Excerpts from a dataset

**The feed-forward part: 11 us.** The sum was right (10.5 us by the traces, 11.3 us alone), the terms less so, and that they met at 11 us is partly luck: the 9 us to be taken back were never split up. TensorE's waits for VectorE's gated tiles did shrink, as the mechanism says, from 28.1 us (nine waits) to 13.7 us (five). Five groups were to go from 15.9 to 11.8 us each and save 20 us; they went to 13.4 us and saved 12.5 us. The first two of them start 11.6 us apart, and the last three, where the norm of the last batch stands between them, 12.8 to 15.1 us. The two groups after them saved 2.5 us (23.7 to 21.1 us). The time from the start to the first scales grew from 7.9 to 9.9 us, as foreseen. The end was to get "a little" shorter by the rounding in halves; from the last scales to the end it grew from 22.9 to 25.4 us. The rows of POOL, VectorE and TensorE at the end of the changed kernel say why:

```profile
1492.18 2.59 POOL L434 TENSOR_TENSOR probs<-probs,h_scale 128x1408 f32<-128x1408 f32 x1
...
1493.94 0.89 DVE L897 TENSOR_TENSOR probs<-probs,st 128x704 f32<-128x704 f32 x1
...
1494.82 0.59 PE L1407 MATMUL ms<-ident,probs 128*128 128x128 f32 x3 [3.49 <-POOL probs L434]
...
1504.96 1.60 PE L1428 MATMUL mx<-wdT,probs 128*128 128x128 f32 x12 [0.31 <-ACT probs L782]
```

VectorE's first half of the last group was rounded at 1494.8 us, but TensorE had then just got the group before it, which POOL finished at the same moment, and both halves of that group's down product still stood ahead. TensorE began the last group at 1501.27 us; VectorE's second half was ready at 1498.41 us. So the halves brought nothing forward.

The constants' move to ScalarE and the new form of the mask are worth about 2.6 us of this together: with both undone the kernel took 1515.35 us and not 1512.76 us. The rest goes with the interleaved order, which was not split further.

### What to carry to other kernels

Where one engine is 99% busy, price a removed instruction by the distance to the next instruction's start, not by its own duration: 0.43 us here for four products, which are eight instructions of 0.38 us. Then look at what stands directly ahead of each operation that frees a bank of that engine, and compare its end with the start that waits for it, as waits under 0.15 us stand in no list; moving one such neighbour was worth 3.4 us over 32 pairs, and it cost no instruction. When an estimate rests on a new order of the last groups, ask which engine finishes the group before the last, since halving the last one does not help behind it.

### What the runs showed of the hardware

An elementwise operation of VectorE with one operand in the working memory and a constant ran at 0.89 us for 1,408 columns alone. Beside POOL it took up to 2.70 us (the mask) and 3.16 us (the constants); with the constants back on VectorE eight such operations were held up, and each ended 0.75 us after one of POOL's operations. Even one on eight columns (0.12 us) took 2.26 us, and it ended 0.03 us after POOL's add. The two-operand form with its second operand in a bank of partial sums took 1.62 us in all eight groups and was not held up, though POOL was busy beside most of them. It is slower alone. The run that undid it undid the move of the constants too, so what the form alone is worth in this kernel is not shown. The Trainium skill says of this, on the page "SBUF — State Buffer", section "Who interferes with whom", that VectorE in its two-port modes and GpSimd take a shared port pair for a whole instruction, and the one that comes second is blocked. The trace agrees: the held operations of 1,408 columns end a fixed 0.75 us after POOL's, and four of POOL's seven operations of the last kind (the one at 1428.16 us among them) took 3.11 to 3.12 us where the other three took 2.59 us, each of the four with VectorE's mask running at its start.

---

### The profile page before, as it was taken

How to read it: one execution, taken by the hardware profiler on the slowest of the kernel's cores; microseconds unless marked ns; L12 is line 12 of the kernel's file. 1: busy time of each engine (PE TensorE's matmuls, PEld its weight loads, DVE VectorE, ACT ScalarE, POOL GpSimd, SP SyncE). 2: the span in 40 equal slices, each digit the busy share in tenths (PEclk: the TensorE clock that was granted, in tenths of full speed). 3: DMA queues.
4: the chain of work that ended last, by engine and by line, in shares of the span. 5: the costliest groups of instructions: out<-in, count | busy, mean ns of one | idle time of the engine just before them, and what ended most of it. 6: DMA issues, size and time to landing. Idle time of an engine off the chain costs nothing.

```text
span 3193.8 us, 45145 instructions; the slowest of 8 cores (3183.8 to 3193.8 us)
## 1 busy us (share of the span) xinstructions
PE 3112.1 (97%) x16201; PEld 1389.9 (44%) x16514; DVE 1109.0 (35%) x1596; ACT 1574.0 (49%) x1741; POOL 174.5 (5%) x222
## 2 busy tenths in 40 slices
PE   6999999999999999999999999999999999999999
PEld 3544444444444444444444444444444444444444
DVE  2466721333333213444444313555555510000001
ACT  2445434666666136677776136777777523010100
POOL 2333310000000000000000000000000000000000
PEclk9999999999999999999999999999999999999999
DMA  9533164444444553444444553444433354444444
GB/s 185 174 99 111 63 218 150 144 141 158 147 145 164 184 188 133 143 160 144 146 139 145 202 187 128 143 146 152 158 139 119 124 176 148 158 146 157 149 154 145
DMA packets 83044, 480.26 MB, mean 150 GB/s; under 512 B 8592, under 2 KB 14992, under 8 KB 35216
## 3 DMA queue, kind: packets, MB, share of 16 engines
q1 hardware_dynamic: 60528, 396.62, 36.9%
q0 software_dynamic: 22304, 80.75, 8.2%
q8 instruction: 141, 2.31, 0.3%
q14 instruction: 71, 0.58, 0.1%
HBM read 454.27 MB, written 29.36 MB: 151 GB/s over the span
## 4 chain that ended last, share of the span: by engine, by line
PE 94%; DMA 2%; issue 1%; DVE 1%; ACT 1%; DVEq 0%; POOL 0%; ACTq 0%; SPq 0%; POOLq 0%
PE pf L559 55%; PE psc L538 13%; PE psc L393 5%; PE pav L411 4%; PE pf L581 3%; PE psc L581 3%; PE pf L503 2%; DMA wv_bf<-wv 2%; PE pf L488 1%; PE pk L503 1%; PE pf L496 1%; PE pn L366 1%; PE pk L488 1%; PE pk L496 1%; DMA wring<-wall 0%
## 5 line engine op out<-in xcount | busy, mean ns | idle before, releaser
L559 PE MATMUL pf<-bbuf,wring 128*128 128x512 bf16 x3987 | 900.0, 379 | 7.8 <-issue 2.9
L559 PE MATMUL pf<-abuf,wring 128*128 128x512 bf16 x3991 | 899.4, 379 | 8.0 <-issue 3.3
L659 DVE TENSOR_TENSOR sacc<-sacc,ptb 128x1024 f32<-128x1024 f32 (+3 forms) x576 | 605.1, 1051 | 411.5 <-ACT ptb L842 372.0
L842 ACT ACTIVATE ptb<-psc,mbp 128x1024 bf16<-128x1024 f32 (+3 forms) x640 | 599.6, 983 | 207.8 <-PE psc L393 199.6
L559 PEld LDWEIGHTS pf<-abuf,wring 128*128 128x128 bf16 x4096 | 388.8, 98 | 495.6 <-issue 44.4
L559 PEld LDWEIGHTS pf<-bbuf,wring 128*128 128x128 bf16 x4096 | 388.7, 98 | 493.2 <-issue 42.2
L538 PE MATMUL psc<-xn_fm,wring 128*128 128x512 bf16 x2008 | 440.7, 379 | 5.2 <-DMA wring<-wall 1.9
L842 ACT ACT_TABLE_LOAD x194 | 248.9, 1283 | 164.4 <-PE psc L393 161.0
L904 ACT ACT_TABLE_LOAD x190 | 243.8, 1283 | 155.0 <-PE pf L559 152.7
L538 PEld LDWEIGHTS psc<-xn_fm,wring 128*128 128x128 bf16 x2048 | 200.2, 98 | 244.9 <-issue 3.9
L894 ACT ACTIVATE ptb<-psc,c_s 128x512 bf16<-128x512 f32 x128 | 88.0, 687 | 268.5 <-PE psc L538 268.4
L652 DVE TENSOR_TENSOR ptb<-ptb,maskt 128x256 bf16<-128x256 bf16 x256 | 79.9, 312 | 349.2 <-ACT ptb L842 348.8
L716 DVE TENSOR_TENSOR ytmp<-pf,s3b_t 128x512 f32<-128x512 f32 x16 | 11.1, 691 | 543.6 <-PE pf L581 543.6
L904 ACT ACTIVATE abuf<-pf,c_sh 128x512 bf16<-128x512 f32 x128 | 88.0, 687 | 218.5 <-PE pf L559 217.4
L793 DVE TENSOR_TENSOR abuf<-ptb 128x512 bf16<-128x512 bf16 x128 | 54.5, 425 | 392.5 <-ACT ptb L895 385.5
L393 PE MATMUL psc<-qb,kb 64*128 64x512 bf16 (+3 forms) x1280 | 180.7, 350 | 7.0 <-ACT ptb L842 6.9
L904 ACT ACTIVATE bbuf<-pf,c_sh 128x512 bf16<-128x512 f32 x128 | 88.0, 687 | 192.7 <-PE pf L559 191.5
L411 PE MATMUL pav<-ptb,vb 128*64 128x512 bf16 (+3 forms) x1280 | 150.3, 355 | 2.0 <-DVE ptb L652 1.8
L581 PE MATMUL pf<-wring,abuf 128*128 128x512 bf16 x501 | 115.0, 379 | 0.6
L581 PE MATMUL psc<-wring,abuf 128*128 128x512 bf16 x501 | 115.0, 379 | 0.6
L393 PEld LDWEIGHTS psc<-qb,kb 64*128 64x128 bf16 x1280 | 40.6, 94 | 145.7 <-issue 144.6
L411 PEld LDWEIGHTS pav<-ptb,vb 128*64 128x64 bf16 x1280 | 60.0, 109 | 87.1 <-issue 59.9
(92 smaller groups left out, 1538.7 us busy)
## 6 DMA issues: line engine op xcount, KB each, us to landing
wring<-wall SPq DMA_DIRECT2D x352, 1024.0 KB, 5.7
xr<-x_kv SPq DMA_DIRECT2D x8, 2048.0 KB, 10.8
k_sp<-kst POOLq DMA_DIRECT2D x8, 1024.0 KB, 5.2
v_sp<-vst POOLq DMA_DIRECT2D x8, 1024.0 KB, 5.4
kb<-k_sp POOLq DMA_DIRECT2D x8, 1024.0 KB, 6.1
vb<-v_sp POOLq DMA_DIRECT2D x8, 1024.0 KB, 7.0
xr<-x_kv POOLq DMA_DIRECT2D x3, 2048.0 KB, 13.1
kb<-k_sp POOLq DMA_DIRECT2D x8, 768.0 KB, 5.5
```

◆ **Work to complete**: Return every line holding the word "packets" from the records.

◆ **Your response**:
DMA packets 83044, 480.26 MB, mean 150 GB/s; under 512 B 8592, under 2 KB 14992, under 8 KB 35216
## 3 DMA queue, kind: packets, MB, share of 16 engines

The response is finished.